# [Work item]
Print every line below. Match each one exactly.

-.-.-

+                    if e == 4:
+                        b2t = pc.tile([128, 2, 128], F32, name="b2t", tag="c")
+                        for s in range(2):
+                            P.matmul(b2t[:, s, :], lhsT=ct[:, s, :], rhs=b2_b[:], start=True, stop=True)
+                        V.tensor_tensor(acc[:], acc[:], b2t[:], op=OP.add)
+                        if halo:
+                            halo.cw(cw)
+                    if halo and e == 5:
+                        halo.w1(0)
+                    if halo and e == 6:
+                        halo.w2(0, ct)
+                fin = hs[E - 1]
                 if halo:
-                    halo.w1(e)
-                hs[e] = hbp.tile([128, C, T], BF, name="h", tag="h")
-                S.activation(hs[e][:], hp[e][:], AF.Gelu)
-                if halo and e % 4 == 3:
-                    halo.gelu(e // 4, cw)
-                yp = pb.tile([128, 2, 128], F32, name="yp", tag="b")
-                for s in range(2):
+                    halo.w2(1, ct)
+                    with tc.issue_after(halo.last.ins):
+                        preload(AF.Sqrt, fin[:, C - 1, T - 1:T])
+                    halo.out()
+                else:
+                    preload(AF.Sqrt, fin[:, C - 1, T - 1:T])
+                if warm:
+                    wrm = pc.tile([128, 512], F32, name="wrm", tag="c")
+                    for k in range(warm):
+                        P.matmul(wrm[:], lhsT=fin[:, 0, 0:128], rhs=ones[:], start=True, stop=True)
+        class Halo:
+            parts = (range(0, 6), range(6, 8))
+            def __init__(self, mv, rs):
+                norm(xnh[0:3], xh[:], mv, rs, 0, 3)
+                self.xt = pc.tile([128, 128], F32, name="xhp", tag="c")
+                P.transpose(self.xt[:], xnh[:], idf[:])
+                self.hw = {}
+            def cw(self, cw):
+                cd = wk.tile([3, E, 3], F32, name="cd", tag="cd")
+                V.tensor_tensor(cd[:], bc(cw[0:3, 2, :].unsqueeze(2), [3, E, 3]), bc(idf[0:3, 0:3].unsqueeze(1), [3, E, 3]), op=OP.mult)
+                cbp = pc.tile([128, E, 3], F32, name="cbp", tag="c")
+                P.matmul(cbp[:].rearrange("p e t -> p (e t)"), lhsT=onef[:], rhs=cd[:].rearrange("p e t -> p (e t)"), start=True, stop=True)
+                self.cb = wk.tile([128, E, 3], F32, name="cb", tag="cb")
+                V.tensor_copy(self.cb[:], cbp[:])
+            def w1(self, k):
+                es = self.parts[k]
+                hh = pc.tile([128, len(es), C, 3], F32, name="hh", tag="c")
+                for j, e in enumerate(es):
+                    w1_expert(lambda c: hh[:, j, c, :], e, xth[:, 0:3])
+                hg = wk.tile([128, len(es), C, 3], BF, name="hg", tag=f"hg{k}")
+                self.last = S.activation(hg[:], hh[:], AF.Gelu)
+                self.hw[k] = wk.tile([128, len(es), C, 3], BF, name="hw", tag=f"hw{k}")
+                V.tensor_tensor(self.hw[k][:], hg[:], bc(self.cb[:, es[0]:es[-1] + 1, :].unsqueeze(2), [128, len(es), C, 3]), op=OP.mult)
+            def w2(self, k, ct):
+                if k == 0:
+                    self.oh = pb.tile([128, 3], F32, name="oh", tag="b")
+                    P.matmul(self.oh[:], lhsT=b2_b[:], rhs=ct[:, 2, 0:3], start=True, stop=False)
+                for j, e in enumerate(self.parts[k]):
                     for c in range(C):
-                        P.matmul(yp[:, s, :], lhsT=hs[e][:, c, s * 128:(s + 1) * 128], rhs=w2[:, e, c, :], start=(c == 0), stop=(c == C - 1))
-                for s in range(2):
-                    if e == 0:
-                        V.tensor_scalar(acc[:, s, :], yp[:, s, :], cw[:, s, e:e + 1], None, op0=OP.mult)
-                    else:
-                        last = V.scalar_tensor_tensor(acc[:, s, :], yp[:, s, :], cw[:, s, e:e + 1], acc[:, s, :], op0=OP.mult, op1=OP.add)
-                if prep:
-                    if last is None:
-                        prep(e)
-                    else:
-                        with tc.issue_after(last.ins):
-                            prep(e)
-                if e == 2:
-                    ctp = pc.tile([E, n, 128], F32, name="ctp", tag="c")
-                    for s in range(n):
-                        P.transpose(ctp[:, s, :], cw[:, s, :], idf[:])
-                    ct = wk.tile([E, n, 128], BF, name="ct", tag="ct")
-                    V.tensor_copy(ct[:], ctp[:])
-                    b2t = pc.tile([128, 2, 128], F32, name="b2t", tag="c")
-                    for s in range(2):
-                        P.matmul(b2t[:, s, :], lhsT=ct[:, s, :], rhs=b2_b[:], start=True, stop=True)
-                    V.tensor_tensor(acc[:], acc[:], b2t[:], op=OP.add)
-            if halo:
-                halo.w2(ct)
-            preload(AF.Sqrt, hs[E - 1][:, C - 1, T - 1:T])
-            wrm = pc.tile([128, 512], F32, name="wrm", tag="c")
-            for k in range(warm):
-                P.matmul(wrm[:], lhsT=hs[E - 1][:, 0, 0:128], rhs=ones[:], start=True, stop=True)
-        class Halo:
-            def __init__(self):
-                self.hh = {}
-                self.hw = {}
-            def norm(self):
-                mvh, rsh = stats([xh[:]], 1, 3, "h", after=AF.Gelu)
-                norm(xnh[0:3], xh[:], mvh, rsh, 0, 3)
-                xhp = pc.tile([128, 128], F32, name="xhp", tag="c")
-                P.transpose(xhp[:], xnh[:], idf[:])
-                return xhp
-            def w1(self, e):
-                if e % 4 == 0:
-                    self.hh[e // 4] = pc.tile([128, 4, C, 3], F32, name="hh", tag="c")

-.-.-

# [Your response]
+                    if e == 4:
+                        b2t = pc.tile([128, 2, 128], F32, name="b2t", tag="c")
+                        for s in range(2):
+                            P.matmul(b2t[:, s, :], lhsT=ct[:, s, :], rhs=b2_b[:], start=True, stop=True)
+                        V.tensor_tensor(acc[:], acc[:], b2t[:], op=OP.add)
+                        if halo:
+                            halo.cw(cw)
+                    if halo and e == 5:
+                        halo.w1(0)
+                    if halo and e == 6:
+                        halo.w2(0, ct)
+                fin = hs[E - 1]
                 if halo:
-                    halo.w1(e)
-                hs[e] = hbp.tile([128, C, T], BF, name="h", tag="h")
-                S.activation(hs[e][:], hp[e][:], AF.Gelu)
-                if halo and e % 4 == 3:
-                    halo.gelu(e // 4, cw)
-                yp = pb.tile([128, 2, 128], F32, name="yp", tag="b")
-                for s in range(2):
+                    halo.w2(1, ct)
+                    with tc.issue_after(halo.last.ins):
+                        preload(AF.Sqrt, fin[:, C - 1, T - 1:T])
+                    halo.out()
+                else:
+                    preload(AF.Sqrt, fin[:, C - 1, T - 1:T])
+                if warm:
+                    wrm = pc.tile([128, 512], F32, name="wrm", tag="c")
+                    for k in range(warm):
+                        P.matmul(wrm[:], lhsT=fin[:, 0, 0:128], rhs=ones[:], start=True, stop=True)
+        class Halo:
+            parts = (range(0, 6), range(6, 8))
+            def __init__(self, mv, rs):
+                norm(xnh[0:3], xh[:], mv, rs, 0, 3)
+                self.xt = pc.tile([128, 128], F32, name="xhp", tag="c")
+                P.transpose(self.xt[:], xnh[:], idf[:])
+                self.hw = {}
+            def cw(self, cw):
+                cd = wk.tile([3, E, 3], F32, name="cd", tag="cd")
+                V.tensor_tensor(cd[:], bc(cw[0:3, 2, :].unsqueeze(2), [3, E, 3]), bc(idf[0:3, 0:3].unsqueeze(1), [3, E, 3]), op=OP.mult)
+                cbp = pc.tile([128, E, 3], F32, name="cbp", tag="c")
+                P.matmul(cbp[:].rearrange("p e t -> p (e t)"), lhsT=onef[:], rhs=cd[:].rearrange("p e t -> p (e t)"), start=True, stop=True)
+                self.cb = wk.tile([128, E, 3], F32, name="cb", tag="cb")
+                V.tensor_copy(self.cb[:], cbp[:])
+            def w1(self, k):
+                es = self.parts[k]
+                hh = pc.tile([128, len(es), C, 3], F32, name="hh", tag="c")
+                for j, e in enumerate(es):
+                    w1_expert(lambda c: hh[:, j, c, :], e, xth[:, 0:3])
+                hg = wk.tile([128, len(es), C, 3], BF, name="hg", tag=f"hg{k}")
+                self.last = S.activation(hg[:], hh[:], AF.Gelu)
+                self.hw[k] = wk.tile([128, len(es), C, 3], BF, name="hw", tag=f"hw{k}")
+                V.tensor_tensor(self.hw[k][:], hg[:], bc(self.cb[:, es[0]:es[-1] + 1, :].unsqueeze(2), [128, len(es), C, 3]), op=OP.mult)
+            def w2(self, k, ct):
+                if k == 0:
+                    self.oh = pb.tile([128, 3], F32, name="oh", tag="b")
+                    P.matmul(self.oh[:], lhsT=b2_b[:], rhs=ct[:, 2, 0:3], start=True, stop=False)
+                for j, e in enumerate(self.parts[k]):
                     for c in range(C):
-                        P.matmul(yp[:, s, :], lhsT=hs[e][:, c, s * 128:(s + 1) * 128], rhs=w2[:, e, c, :], start=(c == 0), stop=(c == C - 1))
-                for s in range(2):
-                    if e == 0:
-                        V.tensor_scalar(acc[:, s, :], yp[:, s, :], cw[:, s, e:e + 1], None, op0=OP.mult)
-                    else:
-                        last = V.scalar_tensor_tensor(acc[:, s, :], yp[:, s, :], cw[:, s, e:e + 1], acc[:, s, :], op0=OP.mult, op1=OP.add)
-                if prep:
-                    if last is None:
-                        prep(e)
-                    else:
-                        with tc.issue_after(last.ins):
-                            prep(e)
-                if e == 2:
-                    ctp = pc.tile([E, n, 128], F32, name="ctp", tag="c")
-                    for s in range(n):
-                        P.transpose(ctp[:, s, :], cw[:, s, :], idf[:])
-                    ct = wk.tile([E, n, 128], BF, name="ct", tag="ct")
-                    V.tensor_copy(ct[:], ctp[:])
-                    b2t = pc.tile([128, 2, 128], F32, name="b2t", tag="c")
-                    for s in range(2):
-                        P.matmul(b2t[:, s, :], lhsT=ct[:, s, :], rhs=b2_b[:], start=True, stop=True)
-                    V.tensor_tensor(acc[:], acc[:], b2t[:], op=OP.add)
-            if halo:
-                halo.w2(ct)
-            preload(AF.Sqrt, hs[E - 1][:, C - 1, T - 1:T])
-            wrm = pc.tile([128, 512], F32, name="wrm", tag="c")
-            for k in range(warm):
-                P.matmul(wrm[:], lhsT=hs[E - 1][:, 0, 0:128], rhs=ones[:], start=True, stop=True)
-        class Halo:
-            def __init__(self):
-                self.hh = {}
-                self.hw = {}
-            def norm(self):
-                mvh, rsh = stats([xh[:]], 1, 3, "h", after=AF.Gelu)
-                norm(xnh[0:3], xh[:], mvh, rsh, 0, 3)
-                xhp = pc.tile([128, 128], F32, name="xhp", tag="c")
-                P.transpose(xhp[:], xnh[:], idf[:])
-                return xhp
-            def w1(self, e):
-                if e % 4 == 0:
-                    self.hh[e // 4] = pc.tile([128, 4, C, 3], F32, name="hh", tag="c")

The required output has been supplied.